I found this great book on the history of radio shows at a local book giveaway in Baltimore and it is great!
I found this great book on the history of radio shows at a local book giveaway in Baltimore and it is great!
It’s by Frank Buxton and Bill Owen, and it has listings of shows, what the announcers would say…it is comprehensive, and discusses various things used in the industry over the years 1920-1950.
It talks about how big band “remotes” were broadcast and how announcers would be used to warm up the audience to get applause to go on the air, since back then they couldn’t pull up an mp3 of clapping or laughter, it had to be live.
Having a great time browsing through it.

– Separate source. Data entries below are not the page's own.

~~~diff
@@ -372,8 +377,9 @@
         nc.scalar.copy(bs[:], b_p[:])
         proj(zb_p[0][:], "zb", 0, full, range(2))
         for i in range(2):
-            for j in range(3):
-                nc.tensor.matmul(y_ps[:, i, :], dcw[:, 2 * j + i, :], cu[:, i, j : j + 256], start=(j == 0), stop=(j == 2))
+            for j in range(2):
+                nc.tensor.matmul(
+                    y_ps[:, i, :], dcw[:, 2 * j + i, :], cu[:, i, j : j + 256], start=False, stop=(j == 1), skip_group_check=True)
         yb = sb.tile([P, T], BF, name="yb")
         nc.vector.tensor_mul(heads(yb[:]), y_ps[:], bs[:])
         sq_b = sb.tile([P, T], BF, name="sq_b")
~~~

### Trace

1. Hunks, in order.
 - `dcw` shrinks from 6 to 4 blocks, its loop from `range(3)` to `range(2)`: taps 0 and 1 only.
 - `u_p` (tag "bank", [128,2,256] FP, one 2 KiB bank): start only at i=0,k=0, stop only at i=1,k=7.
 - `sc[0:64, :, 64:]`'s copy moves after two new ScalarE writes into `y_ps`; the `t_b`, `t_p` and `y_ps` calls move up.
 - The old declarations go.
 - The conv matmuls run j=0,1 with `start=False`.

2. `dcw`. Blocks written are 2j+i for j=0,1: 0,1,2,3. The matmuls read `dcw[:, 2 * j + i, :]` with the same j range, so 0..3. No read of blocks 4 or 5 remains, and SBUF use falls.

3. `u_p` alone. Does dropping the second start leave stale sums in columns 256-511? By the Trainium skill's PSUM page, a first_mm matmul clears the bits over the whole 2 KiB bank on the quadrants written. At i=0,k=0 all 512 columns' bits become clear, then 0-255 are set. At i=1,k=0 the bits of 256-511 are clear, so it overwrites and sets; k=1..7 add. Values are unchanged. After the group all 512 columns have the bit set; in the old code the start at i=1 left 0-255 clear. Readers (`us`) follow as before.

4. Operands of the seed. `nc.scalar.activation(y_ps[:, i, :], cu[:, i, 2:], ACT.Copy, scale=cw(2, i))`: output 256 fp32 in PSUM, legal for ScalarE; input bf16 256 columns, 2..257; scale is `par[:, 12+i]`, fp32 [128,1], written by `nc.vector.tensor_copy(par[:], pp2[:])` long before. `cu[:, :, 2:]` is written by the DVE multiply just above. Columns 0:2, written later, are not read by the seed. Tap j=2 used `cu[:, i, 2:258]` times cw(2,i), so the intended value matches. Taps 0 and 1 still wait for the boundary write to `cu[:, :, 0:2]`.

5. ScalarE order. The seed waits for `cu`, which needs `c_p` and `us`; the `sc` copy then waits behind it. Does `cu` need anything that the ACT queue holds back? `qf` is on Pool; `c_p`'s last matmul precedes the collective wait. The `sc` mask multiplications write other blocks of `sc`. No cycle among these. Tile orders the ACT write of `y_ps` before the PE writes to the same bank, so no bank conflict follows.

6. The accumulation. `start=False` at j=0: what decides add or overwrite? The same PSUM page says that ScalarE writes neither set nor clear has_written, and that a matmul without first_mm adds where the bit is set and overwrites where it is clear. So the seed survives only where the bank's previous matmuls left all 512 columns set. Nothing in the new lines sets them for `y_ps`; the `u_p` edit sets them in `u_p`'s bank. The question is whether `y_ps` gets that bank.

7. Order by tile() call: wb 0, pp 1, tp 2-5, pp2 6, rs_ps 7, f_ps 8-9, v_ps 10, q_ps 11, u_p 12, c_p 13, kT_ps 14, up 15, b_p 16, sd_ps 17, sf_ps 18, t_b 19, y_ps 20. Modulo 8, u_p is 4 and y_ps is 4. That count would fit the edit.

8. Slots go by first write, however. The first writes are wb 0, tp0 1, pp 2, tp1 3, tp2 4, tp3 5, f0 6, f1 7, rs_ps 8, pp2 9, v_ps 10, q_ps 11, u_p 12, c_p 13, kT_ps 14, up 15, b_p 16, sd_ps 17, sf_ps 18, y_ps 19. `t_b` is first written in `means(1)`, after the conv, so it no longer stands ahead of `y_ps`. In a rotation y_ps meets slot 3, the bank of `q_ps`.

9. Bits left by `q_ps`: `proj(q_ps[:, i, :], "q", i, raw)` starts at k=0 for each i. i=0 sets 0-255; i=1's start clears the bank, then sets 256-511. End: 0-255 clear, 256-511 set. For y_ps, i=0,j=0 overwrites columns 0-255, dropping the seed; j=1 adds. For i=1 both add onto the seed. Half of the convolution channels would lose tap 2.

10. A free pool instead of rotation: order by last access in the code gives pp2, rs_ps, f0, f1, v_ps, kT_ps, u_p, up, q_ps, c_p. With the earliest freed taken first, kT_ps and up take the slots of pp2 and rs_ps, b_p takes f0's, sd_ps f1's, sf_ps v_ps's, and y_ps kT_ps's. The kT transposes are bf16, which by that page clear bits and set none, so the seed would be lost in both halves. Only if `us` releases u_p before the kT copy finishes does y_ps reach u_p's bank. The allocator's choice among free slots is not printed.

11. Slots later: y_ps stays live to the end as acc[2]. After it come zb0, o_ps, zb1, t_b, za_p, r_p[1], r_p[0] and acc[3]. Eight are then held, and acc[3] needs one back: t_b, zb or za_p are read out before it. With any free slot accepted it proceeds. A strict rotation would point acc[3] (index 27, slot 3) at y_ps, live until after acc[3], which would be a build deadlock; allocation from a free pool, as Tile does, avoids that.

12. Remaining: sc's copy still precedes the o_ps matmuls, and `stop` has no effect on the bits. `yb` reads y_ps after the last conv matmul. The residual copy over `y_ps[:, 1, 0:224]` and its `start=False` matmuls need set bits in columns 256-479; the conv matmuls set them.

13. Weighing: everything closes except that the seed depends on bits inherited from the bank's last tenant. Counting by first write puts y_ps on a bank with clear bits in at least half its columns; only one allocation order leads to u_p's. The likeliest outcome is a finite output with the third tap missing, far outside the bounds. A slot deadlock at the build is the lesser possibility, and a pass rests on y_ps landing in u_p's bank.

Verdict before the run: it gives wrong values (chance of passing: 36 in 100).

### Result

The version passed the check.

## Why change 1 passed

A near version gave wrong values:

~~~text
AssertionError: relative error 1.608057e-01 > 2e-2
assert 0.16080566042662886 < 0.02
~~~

It’s just amazing to follow how radio has developed.
Geoff
Carl Blare says
A Keeper
That book found its way into the right hands.
There is a 1932 movie starring Bing Crosby called “The Big Broadcast,” but it is not based on the book of the same name.
ArtisanRadio says
I wandered into a used book
I wandered into a used book store while visiting my son in Ontario some years ago, and found a treasure trove of OTR books. That book was amongst them.
Those two also published a book called Radio’s Golden Age, which has a more comprehensive listing of OTR shows, published by Easton Valley Press in 1966. If you can find it, you should purchase it.
Of course, the bible is On The Air, The Encyclopedia of Old Time Radio, by John Dunning. He also wrote a fiction book (can’t recall the name off the top of my head) that was set in the golden age of radio era of the 40s.
I find it interesting that there is still so much unknown about the history of OTR. And what’s exciting is that new episodes of shows, and sometimes even new shows, are being discovered even today. Or at least being made public from private collections.